En media página de este diario fue publicado el 10 de marzo de 1990 el Acuerdo de Paz entre el Gobierno de Virgilio Barco y la guerrilla Movimiento 19 de abril, conocida comúnmente como el M-19. Sí, leyó bien: en media página quedó la historia.
“En realidad fue un acuerdo muy sencillo, muy escueto, porque sabíamos que las grandes transformaciones llegarían después”, anota el exmilitante de esa guerrilla, Luis Guillermo Pardo, quien ha sido en estas tres décadas consejero de paz, asesor político, y presidente de C3, una ONG dedicada al estudio del conflicto urbano en Medellín.
Las cosas eran más sencillas que ahora, recuerda el senador Antonio Navarro, quien rubricó el acuerdo por el “eme”: “Lo importante entonces era el desarme, el indulto y la participación política y todo podía darse en un solo día”.
Eran tiempos en los que no existía el Estatuto de Roma que obliga a impartir justicia, ni se habían reivindicado los derechos de las víctimas a la verdad, la reparación y a las garantías de no repetición.
Entonces, después de un año de negociaciones y una tregua que duró el mismo tiempo, ambas partes, apoyadas por representantes de los partidos políticos Conservador y Liberal, acordaron crear comisiones para revisar temas profundos, con miras a una Asamblea Nacional Constituyente.
En ella debían tratarse estos asuntos: la administración de justicia, el narcotráfico, la reforma electoral, las inversiones públicas en zonas de conflicto y, por supuesto, la paz, el orden público y la normalización de la vida ciudadana.
Una vez acordados esos puntos, tras una previa concentración de los guerrilleros, el 8 de marzo de 1990 uno a uno fueron dejando sus armas en El Vergel (Huila), Santo Domingo y Caloto (Cauca).
Cuando estuvieron todas las armas sobre la mesa tendida con la bandera de Colombia, Carlos Pizarro, el máximo comandante de esa insurgencia, sacó su pistola del cinto y la puso encima. “Hemos realizado el acto de dejación total de las armas.

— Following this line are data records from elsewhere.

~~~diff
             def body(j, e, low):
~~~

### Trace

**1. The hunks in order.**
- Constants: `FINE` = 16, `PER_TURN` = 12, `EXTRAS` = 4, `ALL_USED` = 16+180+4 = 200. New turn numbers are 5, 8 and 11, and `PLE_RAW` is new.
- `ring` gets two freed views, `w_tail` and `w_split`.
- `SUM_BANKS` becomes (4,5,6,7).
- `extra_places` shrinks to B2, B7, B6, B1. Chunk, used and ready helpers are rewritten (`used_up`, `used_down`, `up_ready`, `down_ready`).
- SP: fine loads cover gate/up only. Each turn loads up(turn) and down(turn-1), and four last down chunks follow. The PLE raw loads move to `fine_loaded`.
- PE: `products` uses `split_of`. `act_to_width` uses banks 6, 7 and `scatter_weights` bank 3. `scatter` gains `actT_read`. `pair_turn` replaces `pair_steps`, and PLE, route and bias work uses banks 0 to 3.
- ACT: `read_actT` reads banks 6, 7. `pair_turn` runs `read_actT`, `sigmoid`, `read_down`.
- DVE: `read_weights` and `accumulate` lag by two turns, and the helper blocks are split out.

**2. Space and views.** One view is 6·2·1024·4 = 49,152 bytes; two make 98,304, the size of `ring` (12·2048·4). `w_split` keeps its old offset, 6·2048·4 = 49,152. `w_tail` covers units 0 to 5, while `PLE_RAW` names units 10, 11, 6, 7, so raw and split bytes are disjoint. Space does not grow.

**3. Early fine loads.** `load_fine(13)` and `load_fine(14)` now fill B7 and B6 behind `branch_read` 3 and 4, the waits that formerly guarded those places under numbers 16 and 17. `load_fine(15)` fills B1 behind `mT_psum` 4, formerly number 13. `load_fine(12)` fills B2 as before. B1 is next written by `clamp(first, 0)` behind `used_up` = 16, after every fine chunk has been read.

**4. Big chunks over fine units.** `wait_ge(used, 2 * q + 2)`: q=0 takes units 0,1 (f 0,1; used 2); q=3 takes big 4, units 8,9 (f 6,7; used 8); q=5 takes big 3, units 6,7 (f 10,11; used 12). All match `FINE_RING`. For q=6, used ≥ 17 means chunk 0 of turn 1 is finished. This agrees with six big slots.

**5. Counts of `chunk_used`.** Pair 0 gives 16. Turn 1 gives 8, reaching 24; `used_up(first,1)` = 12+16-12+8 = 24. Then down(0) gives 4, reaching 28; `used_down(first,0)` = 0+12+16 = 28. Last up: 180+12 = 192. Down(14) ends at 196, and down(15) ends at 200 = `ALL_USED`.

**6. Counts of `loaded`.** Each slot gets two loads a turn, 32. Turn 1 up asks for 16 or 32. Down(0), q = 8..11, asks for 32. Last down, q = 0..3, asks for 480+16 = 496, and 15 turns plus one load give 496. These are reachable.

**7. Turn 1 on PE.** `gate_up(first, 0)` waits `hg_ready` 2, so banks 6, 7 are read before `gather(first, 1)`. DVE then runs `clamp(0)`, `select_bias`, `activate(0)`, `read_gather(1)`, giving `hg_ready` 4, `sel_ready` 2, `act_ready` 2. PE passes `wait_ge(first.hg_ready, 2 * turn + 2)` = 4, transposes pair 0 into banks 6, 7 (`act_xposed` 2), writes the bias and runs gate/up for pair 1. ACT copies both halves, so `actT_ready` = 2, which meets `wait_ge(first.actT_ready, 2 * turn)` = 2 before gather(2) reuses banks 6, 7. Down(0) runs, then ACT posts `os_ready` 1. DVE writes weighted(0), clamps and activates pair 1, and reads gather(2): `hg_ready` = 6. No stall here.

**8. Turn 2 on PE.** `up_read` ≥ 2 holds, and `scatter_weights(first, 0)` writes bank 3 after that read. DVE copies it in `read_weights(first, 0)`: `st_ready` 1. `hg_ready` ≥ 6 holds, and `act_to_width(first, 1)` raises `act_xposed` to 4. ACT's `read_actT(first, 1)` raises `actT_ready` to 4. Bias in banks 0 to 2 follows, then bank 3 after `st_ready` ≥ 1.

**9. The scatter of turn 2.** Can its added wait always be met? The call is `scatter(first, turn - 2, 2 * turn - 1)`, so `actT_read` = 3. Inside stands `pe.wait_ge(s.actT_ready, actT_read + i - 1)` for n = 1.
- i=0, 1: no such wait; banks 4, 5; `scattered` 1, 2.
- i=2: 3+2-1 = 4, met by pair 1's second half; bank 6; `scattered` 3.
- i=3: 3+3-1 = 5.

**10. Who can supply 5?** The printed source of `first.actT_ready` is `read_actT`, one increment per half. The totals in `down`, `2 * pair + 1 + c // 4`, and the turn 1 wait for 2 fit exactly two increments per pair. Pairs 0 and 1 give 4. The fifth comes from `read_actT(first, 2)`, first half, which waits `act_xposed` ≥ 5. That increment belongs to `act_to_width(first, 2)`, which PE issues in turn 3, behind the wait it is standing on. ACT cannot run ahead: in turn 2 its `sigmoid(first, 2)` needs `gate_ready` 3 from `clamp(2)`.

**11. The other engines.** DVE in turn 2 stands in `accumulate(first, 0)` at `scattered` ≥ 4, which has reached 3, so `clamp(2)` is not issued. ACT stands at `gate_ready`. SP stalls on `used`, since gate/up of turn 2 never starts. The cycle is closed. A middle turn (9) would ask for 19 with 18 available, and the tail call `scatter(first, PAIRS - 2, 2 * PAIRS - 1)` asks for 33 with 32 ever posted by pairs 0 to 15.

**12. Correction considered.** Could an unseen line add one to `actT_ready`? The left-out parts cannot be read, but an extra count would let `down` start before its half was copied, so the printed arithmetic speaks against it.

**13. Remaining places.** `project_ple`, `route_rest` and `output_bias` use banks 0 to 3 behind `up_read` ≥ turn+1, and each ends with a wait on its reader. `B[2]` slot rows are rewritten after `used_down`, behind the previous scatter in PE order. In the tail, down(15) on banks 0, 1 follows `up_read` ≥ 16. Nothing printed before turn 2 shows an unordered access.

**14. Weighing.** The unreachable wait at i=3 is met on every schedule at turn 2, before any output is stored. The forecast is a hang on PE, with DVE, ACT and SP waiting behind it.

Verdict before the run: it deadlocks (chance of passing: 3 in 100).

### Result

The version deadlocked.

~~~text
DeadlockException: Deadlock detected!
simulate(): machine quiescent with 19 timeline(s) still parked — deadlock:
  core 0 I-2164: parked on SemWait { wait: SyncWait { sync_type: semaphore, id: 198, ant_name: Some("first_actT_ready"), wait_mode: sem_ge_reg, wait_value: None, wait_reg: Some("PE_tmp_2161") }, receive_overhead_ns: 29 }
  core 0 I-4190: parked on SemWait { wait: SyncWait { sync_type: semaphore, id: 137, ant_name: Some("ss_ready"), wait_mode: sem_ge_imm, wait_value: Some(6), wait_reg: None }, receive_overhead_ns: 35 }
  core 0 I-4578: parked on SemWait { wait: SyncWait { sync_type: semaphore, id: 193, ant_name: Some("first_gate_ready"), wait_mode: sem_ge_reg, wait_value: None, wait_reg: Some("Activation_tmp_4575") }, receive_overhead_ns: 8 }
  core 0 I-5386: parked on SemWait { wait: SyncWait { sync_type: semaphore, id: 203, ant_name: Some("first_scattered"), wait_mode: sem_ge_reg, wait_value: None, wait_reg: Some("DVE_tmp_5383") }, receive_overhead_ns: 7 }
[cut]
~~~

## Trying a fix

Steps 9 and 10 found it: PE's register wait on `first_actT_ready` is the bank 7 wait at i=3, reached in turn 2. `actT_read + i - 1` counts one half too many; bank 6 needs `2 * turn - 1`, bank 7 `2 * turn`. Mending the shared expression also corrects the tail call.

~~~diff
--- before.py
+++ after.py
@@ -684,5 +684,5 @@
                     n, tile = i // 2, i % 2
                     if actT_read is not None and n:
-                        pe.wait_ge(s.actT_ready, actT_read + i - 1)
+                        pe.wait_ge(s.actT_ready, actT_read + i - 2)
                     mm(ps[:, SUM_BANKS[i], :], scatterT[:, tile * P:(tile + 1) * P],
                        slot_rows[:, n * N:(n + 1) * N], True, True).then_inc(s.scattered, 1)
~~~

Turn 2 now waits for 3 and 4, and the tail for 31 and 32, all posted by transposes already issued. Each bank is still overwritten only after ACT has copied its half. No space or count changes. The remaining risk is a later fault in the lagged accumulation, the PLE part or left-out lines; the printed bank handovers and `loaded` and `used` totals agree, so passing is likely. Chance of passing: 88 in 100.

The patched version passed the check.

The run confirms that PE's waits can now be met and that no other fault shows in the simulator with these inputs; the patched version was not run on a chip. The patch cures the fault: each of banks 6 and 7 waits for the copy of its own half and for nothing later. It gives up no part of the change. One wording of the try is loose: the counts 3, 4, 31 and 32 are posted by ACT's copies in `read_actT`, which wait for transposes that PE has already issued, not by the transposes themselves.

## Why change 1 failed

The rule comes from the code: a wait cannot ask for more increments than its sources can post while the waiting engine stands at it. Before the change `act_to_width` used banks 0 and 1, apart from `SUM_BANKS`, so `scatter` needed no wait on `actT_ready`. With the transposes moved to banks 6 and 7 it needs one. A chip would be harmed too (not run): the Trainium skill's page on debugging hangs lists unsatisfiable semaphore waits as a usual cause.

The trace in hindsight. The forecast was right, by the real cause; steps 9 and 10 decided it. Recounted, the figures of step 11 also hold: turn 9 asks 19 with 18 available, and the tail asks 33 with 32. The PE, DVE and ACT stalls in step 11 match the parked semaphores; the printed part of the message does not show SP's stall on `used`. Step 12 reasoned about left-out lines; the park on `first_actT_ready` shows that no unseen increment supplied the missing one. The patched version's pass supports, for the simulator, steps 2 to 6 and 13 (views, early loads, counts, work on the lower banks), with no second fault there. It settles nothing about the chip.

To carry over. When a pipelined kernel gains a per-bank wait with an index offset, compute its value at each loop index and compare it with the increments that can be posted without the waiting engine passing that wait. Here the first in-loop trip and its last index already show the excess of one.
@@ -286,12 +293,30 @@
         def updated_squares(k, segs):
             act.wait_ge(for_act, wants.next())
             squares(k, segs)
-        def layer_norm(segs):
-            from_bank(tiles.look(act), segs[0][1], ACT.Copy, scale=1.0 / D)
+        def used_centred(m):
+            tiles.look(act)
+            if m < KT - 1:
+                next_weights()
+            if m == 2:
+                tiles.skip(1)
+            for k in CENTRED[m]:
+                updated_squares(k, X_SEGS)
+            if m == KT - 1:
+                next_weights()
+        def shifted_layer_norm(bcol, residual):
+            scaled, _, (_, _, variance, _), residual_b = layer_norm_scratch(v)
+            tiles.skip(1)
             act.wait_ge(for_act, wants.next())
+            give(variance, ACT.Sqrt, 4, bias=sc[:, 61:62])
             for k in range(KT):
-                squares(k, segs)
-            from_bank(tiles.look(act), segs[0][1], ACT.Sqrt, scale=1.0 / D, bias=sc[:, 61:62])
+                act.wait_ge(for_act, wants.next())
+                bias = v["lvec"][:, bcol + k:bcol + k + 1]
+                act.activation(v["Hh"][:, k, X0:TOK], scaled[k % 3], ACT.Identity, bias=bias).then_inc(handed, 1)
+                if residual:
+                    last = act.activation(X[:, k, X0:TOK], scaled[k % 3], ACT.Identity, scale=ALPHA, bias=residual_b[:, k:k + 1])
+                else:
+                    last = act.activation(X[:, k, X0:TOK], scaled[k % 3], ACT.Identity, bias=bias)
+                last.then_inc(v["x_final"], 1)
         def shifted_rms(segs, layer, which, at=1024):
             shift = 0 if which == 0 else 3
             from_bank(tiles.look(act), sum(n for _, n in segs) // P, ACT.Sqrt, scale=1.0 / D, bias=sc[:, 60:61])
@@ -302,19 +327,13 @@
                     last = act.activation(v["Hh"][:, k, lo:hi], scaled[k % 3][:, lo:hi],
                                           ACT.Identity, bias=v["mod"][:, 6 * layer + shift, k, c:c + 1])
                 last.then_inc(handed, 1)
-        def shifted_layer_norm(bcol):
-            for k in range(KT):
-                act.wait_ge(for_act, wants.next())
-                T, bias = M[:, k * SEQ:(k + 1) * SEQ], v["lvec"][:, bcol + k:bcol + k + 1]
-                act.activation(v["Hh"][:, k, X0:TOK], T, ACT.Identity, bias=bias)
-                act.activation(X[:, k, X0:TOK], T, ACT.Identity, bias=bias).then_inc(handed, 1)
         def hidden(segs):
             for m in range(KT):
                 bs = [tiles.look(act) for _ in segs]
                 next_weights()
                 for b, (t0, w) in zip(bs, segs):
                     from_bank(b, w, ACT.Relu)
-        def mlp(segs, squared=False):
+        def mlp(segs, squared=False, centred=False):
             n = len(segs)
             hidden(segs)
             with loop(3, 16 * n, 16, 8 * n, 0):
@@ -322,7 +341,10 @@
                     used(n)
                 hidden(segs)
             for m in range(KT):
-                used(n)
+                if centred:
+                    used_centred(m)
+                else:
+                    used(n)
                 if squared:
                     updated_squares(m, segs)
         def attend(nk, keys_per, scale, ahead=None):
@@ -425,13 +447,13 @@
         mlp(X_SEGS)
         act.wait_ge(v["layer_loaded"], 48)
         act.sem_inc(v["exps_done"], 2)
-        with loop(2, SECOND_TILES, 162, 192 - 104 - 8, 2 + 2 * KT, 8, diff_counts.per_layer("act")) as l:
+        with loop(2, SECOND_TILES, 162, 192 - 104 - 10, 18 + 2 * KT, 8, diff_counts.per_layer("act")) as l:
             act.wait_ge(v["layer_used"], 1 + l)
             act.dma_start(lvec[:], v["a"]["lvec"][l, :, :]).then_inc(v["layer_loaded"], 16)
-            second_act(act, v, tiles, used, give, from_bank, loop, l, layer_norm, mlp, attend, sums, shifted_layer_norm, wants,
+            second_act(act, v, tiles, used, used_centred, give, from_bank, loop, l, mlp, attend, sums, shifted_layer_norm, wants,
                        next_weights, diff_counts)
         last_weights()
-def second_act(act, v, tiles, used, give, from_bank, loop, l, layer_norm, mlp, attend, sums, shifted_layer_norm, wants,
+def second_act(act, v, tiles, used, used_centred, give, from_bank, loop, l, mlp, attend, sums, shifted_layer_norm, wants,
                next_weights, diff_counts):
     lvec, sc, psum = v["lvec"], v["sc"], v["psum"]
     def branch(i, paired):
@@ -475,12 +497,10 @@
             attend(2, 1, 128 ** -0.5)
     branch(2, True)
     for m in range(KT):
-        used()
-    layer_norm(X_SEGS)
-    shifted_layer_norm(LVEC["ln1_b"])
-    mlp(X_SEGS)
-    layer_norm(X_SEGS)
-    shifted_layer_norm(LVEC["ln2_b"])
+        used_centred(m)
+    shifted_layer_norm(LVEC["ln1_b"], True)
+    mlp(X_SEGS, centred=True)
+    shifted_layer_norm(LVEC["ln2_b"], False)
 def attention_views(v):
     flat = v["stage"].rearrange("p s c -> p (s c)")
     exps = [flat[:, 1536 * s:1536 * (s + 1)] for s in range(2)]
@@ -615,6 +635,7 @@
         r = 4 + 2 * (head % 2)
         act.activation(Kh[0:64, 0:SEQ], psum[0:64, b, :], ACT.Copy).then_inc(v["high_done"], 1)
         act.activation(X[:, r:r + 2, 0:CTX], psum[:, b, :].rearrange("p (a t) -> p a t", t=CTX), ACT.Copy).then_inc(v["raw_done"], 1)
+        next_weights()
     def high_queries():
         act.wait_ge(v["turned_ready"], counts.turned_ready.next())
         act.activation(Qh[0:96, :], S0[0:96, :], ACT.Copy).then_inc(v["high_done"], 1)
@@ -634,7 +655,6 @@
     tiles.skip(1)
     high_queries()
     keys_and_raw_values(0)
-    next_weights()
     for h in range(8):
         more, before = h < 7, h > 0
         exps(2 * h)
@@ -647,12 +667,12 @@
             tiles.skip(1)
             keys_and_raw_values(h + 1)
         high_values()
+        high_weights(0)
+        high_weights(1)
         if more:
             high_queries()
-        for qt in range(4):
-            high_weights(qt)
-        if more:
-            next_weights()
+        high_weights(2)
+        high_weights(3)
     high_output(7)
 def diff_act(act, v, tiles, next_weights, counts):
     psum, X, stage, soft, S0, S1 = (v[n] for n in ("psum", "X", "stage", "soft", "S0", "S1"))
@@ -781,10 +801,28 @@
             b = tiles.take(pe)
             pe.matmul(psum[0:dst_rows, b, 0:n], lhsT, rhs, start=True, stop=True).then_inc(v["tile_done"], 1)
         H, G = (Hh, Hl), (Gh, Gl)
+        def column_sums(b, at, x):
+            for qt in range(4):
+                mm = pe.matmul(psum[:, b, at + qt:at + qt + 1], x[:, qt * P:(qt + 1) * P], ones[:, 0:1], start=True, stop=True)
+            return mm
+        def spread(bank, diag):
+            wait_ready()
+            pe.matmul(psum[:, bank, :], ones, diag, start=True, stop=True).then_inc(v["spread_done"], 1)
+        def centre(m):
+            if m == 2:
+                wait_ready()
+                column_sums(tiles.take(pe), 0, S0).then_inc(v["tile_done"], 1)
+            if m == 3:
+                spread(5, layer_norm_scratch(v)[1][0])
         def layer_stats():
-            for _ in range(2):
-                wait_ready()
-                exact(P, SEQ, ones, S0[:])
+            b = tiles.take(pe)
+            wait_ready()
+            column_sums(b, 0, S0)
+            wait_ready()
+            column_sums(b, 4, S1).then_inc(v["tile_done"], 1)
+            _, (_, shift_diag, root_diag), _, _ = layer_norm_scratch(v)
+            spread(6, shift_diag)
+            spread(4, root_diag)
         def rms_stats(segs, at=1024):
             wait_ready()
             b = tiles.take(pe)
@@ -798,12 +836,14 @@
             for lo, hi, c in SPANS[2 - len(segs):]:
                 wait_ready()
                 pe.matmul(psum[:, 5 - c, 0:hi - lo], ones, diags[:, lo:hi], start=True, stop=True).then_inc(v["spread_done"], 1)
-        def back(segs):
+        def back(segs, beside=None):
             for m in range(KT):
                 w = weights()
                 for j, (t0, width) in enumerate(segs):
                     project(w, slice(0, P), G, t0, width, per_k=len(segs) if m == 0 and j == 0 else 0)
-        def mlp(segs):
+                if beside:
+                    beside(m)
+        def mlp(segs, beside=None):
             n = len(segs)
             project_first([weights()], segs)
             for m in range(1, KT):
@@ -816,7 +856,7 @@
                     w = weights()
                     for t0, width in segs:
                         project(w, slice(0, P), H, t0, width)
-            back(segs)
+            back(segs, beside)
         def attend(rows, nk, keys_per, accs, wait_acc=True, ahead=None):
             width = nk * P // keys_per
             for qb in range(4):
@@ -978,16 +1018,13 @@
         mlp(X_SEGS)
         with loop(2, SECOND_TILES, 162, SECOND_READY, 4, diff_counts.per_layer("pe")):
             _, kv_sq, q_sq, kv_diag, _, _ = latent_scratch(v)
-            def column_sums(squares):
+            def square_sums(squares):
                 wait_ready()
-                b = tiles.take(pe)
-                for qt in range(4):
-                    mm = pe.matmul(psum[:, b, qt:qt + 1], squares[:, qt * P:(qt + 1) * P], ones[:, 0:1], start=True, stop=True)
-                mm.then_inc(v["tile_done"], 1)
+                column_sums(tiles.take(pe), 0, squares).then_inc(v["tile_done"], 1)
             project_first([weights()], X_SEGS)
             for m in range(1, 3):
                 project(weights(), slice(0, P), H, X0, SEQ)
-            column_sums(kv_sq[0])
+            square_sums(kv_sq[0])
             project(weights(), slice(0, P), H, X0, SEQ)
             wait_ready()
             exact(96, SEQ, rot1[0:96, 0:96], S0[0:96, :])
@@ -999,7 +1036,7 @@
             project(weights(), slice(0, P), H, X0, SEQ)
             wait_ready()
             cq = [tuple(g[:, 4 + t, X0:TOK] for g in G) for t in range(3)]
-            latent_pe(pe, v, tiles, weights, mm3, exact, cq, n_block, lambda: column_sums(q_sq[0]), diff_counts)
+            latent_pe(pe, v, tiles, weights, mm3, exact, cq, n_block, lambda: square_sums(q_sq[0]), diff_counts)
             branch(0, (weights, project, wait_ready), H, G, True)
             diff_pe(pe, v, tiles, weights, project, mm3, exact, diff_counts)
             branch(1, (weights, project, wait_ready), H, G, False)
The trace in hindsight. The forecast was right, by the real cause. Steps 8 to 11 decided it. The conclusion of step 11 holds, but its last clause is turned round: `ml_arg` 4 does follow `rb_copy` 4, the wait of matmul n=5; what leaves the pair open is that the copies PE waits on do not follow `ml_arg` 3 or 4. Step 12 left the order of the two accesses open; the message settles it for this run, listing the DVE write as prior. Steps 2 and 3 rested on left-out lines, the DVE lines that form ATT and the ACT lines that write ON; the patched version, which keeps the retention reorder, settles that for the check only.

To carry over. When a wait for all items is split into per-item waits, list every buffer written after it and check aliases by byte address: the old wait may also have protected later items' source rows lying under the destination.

Hemos cumplido”, dijo. El pacto estaba hecho, ya no había marcha atrás.
“Aquí hay hombres que durante muchísimos años han empuñado las armas del M-19, y que hoy las dejan por la paz de Colombia, la dignidad y la democracia de este país, por abrirle a Colombia un horizonte y porque tengamos una patria más cercana para todos”, recalcó Pizarro.
Al día siguiente, en el Palacio de Nariño, ambas partes firmaron el primer Acuerdo de Paz en Colombia y abrieron las puertas para que otras insurgencias cruzaran por esa misma senda.
“Hoy podemos abrigar ilusiones ciertas respecto a que la sensatez y la generosidad se impondrán a la intransigencia y radicalismo. De que en un futuro cercano las ideas políticas no serán causa de muerte entre los colombianos”, decía el documento rubricado.
Una lección para el país
“Con esta experiencia aprendimos que sí se puede hacer un proceso de paz negociado, que es el camino, que el cambio que la sociedad colombiana necesita se debe lograr ganando las elecciones y no con un alzamiento armado que no tiene futuro y no genera ningún beneficio al país”, dice ahora Navarro.
Y es que después de firmar ese acuerdo, rápidamente el Gobierno llegó a pactos con el Quintín Lame, el Ejército Popular de Liberación y el Partido Revolucionario de los Trabajadores, quienes lograron asientos en la Asamblea Nacional Constituyente que construyó la Carta Magna, vigente aún 29 años después. “Fue el mejor regalo que le pudimos haber dejado al país”, dice Luis Guillermo Pardo.
Todo el proceso con el “eme” fue de grandes lecciones para el país: primero, como lo afirma el exministro Rafael Pardo, quien para la época era consejero de paz, “entendimos que debía acordarse un cese el fuego que permitiera negociar, lograr la concentración de las fuerzas y entregar todas las gestiones a una sola persona del Gobierno”. Para ese entonces todo recaía sobre él.
Pero también fue ir arando sobre la tierra arrasada que había dejado el conflicto después del fracaso en los diálogos de paz durante el Gobierno de Belisario Betancur, a quien se le reconoce por ser el primer mandatario en sembrar la semilla del diálogo como mecanismo para finalizar conflictos.
“Era un momento en el que había unanimidad acerca del fracaso del uso de la fuerza. Todos estábamos de acuerdo en que era necesario negociar la paz y abrirles camino a otros procesos”, cuenta Navarro.
Ese impulso llegó a hacerlos superar la mayor dificultad posible. El 26 de abril de 1990 Carlos Pizarro fue asesinado por el Cartel de Medellín, que ya había cegado la vida de otros candidatos presidenciales: Luis Carlos Galán (Partido Liberal) y Bernardo Jaramillo Ossa (Unión Patriótica).
En la noche, el mismo día que mataron a Pizarro, los excomandantes del M-19 se reunieron para tomar decisiones. “Fue una lesión al proceso de paz, el cartel de Medellín estaba matando a aspirantes presidenciales. ¿Qué hicimos? Cumplir la palabra, por eso el eslogan del partido era ‘Palabra que sí’”, dice Navarro.
Tiempo después se dio la Constituyente y el Partido Alianza M-19, nacido de la desmovilización del M-19, logró escaños en el Congreso y en autoridades regionales. Nunca volvieron a la guerra.
Pero hoy el país se enfrenta a una situación diferente. El Acuerdo con las Farc no logró la legitimidad después del No en el plebiscito y su implementación parece desmoronarse ante el asesinato de los excombatientes, que ya ha cobrado la vida de 200 de ellos.
“Lo que sí deberíamos haber aprendido es la necesidad de proteger y de blindar los acuerdos y rechazar de manera contundente los asesinatos, como el de mi padre, como los que están viviendo hoy”, lamenta María José Pizarro, hija del excomandate Carlos Pizarro.